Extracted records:
══════

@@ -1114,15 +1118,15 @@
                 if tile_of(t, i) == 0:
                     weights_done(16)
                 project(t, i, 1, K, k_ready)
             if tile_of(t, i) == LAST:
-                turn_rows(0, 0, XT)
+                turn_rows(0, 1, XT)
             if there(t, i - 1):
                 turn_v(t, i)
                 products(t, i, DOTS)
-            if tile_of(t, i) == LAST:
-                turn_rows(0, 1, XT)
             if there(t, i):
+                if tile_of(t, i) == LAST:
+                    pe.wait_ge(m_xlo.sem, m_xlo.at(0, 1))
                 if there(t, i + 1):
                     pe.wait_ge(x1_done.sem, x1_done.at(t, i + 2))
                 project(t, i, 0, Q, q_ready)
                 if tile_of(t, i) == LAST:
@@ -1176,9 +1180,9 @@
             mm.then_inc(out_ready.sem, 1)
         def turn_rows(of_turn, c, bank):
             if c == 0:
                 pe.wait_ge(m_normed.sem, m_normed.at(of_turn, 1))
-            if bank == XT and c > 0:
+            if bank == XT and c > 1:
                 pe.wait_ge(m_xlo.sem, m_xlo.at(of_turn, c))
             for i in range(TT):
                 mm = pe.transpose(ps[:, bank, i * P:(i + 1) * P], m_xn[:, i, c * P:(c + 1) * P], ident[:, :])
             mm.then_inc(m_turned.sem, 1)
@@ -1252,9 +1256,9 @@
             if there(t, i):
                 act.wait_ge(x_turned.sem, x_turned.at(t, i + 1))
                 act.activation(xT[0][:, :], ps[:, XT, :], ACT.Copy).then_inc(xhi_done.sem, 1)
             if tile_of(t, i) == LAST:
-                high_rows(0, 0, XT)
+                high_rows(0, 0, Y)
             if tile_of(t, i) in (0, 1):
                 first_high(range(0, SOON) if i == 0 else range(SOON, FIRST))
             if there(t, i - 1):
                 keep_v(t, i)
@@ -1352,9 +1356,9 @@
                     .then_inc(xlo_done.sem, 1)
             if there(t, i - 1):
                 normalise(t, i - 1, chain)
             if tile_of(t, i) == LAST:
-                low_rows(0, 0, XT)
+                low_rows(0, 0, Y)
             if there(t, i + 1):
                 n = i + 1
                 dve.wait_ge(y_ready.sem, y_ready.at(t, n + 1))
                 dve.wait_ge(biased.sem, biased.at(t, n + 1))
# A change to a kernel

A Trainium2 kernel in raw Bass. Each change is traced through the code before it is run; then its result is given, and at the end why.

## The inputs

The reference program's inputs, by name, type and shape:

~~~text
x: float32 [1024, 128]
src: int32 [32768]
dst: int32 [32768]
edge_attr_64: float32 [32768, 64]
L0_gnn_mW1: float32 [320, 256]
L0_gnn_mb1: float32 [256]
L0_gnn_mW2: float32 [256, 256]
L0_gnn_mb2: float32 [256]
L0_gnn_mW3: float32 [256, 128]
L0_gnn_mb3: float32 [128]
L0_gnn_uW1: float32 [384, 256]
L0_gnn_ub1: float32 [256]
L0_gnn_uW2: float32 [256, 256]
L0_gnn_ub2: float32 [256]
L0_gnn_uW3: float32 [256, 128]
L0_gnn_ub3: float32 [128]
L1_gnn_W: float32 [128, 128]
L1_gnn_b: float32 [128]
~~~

══════

Brief:
Take from the entries every line that has the string "kernel".

Reply:
# A change to a kernel
A Trainium2 kernel in raw Bass. Each change is traced through the code before it is run; then its result is given, and at the end why.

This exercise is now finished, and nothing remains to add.